EXERCISE INSTRUCTIONS:
Below are several entries. Transcribe exactly those lines that fall from the one with "[P, 2, SLOTS])" through the one with "16 * 2 * HALF)", end lines included.

(Collected data)
####################

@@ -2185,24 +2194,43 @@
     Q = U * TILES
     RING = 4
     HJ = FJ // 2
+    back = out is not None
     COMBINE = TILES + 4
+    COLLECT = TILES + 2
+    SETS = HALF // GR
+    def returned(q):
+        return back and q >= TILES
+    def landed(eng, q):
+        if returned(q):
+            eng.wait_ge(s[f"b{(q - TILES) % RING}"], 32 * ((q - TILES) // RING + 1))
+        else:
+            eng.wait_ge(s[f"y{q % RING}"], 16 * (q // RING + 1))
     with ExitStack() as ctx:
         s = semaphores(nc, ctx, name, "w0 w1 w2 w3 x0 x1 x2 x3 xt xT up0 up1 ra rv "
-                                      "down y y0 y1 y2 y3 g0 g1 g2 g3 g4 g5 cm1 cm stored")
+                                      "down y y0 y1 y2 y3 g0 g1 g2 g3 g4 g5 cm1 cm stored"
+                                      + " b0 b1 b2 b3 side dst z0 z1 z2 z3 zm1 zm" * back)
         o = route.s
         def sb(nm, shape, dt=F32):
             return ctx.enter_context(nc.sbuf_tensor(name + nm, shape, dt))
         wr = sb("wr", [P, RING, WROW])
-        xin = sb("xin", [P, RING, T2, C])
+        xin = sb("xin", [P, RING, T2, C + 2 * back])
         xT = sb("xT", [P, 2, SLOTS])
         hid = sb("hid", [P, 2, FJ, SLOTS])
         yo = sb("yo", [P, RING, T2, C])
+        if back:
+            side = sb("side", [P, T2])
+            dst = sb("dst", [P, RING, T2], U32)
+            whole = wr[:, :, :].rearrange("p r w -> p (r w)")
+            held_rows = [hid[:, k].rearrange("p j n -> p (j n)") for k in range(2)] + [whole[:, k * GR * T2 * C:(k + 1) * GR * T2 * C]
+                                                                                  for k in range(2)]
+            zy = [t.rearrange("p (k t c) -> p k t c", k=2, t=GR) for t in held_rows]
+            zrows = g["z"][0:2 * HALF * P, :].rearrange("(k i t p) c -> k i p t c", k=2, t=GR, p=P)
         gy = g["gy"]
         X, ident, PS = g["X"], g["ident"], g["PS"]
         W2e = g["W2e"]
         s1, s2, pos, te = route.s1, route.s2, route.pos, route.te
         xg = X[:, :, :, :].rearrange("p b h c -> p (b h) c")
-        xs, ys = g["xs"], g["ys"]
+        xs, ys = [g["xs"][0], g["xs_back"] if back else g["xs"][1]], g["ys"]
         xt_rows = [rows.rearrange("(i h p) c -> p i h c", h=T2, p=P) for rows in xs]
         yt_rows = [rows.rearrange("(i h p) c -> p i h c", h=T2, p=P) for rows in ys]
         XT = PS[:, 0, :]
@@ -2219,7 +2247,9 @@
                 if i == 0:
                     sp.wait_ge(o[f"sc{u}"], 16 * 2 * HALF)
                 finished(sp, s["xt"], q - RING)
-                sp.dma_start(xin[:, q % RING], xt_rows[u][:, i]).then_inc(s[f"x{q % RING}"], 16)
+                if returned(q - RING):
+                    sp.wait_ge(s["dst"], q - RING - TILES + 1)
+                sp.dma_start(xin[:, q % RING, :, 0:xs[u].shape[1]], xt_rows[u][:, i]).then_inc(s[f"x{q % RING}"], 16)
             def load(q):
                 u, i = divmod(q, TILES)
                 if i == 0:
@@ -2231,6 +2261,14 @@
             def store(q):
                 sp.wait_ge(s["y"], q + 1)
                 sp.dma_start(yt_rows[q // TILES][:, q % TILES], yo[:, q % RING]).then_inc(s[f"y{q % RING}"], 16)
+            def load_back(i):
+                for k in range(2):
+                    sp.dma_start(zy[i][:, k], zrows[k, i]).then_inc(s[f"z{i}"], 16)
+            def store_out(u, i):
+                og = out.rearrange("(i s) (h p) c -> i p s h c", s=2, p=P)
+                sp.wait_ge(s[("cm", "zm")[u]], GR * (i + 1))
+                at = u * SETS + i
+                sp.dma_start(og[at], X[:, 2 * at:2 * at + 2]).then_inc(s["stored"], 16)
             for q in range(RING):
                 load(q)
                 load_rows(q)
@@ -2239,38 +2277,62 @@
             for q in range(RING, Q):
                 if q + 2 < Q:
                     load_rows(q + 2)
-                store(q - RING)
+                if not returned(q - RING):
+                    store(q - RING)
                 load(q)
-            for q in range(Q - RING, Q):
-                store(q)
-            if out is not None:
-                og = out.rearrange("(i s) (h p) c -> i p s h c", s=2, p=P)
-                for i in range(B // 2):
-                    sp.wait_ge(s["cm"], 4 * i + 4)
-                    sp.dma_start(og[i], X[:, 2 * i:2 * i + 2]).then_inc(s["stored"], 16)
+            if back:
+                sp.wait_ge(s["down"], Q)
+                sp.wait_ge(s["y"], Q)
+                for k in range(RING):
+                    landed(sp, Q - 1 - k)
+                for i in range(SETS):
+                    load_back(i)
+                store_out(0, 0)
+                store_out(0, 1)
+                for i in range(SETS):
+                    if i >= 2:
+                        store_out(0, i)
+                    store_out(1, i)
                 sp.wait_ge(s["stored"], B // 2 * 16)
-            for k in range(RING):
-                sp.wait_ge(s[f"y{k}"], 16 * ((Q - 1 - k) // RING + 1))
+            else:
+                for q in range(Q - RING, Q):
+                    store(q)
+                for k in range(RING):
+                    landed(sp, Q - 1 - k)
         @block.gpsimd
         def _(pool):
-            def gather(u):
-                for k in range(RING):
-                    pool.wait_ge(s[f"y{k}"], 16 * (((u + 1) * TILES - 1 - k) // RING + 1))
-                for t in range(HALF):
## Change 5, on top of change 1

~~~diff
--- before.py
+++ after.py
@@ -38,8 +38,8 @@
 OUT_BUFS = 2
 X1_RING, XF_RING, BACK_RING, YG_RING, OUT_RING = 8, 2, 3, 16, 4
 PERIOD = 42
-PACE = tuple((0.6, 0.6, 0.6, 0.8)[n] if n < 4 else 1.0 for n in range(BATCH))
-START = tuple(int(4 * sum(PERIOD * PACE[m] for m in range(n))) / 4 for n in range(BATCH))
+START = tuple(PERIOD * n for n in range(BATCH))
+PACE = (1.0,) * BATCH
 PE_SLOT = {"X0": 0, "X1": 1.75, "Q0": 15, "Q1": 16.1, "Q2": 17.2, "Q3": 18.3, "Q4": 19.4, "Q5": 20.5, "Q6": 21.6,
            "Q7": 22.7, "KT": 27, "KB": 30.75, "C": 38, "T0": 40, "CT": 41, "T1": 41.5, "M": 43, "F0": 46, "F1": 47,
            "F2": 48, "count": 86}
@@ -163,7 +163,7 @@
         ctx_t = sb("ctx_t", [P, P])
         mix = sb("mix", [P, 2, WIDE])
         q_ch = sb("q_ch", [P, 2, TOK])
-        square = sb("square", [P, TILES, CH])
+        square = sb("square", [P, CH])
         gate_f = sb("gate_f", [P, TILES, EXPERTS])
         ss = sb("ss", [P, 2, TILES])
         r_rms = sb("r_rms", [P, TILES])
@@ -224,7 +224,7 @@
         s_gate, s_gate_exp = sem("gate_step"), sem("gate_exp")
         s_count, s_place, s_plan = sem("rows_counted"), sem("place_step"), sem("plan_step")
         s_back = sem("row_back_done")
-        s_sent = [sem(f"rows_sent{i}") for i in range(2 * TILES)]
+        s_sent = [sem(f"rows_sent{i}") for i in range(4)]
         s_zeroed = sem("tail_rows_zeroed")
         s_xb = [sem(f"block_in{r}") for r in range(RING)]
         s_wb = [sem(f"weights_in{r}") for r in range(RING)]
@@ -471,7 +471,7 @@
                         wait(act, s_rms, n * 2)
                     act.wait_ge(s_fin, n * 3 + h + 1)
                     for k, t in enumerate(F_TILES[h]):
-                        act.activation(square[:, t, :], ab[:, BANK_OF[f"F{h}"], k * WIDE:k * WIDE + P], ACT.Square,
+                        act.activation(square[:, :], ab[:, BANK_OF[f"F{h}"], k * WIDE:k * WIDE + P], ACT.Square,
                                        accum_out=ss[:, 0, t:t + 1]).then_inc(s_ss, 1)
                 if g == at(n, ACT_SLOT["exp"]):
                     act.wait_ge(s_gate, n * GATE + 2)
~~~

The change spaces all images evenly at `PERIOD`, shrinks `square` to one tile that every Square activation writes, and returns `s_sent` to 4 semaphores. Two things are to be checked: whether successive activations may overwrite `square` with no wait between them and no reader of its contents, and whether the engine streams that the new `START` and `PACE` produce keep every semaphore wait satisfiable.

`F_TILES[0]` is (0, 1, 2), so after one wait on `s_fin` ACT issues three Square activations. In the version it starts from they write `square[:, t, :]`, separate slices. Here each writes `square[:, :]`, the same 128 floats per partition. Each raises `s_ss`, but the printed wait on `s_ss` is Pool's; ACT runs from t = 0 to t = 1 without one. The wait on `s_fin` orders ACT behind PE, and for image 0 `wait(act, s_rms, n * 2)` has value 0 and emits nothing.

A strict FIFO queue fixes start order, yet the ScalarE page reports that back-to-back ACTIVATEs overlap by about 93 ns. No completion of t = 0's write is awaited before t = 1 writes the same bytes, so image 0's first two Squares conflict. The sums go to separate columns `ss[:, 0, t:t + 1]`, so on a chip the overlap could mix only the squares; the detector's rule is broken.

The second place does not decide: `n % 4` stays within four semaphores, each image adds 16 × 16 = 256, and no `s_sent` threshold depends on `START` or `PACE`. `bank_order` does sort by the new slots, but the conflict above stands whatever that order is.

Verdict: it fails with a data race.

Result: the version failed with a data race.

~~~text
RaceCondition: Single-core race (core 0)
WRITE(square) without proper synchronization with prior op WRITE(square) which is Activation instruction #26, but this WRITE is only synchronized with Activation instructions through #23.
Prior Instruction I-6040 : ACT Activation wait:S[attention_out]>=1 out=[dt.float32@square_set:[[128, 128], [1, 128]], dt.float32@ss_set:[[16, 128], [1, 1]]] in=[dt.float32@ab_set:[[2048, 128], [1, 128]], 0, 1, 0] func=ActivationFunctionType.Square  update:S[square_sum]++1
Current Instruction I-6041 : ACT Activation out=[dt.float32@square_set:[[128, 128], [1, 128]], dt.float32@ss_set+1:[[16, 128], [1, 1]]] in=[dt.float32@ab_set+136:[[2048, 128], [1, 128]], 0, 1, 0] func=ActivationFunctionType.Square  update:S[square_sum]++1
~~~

####################

WRITTEN RESPONSE:
         xT = sb("xT", [P, 2, SLOTS])
         hid = sb("hid", [P, 2, FJ, SLOTS])
         yo = sb("yo", [P, RING, T2, C])
+        if back:
+            side = sb("side", [P, T2])
+            dst = sb("dst", [P, RING, T2], U32)
+            whole = wr[:, :, :].rearrange("p r w -> p (r w)")
+            held_rows = [hid[:, k].rearrange("p j n -> p (j n)") for k in range(2)] + [whole[:, k * GR * T2 * C:(k + 1) * GR * T2 * C]
+                                                                                  for k in range(2)]
+            zy = [t.rearrange("p (k t c) -> p k t c", k=2, t=GR) for t in held_rows]
+            zrows = g["z"][0:2 * HALF * P, :].rearrange("(k i t p) c -> k i p t c", k=2, t=GR, p=P)
         gy = g["gy"]
         X, ident, PS = g["X"], g["ident"], g["PS"]
         W2e = g["W2e"]
         s1, s2, pos, te = route.s1, route.s2, route.pos, route.te
         xg = X[:, :, :, :].rearrange("p b h c -> p (b h) c")
-        xs, ys = g["xs"], g["ys"]
+        xs, ys = [g["xs"][0], g["xs_back"] if back else g["xs"][1]], g["ys"]
         xt_rows = [rows.rearrange("(i h p) c -> p i h c", h=T2, p=P) for rows in xs]
         yt_rows = [rows.rearrange("(i h p) c -> p i h c", h=T2, p=P) for rows in ys]
         XT = PS[:, 0, :]
@@ -2219,7 +2247,9 @@
                 if i == 0:
                     sp.wait_ge(o[f"sc{u}"], 16 * 2 * HALF)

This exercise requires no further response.